** Task instructions **
Start at the top and transcribe every record through the final line exactly.

═════ Exercise data

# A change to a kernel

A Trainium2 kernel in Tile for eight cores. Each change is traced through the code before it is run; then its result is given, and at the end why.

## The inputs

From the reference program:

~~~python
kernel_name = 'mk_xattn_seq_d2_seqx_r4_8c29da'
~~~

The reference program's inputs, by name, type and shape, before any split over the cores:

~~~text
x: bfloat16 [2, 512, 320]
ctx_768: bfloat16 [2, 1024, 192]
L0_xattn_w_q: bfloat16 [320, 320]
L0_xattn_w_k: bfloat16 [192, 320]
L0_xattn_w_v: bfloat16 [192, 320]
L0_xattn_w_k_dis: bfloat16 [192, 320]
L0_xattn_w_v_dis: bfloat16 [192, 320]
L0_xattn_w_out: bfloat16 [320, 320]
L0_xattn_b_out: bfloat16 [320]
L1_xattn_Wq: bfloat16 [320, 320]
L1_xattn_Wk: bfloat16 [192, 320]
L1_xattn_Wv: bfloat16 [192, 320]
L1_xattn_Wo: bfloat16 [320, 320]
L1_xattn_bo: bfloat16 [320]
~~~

══════════

** Task result **
# A change to a kernel

A Trainium2 kernel in Tile for eight cores. Each change is traced through the code before it is run; then its result is given, and at the end why.

## The inputs

From the reference program:

~~~python
kernel_name = 'mk_xattn_seq_d2_seqx_r4_8c29da'
~~~

The reference program's inputs, by name, type and shape, before any split over the cores:

~~~text
x: bfloat16 [2, 512, 320]
ctx_768: bfloat16 [2, 1024, 192]
L0_xattn_w_q: bfloat16 [320, 320]
L0_xattn_w_k: bfloat16 [192, 320]
L0_xattn_w_v: bfloat16 [192, 320]
L0_xattn_w_k_dis: bfloat16 [192, 320]
L0_xattn_w_v_dis: bfloat16 [192, 320]
L0_xattn_w_out: bfloat16 [320, 320]
L0_xattn_b_out: bfloat16 [320]
L1_xattn_Wq: bfloat16 [320, 320]
L1_xattn_Wk: bfloat16 [192, 320]
L1_xattn_Wv: bfloat16 [192, 320]
L1_xattn_Wo: bfloat16 [320, 320]
L1_xattn_bo: bfloat16 [320]
~~~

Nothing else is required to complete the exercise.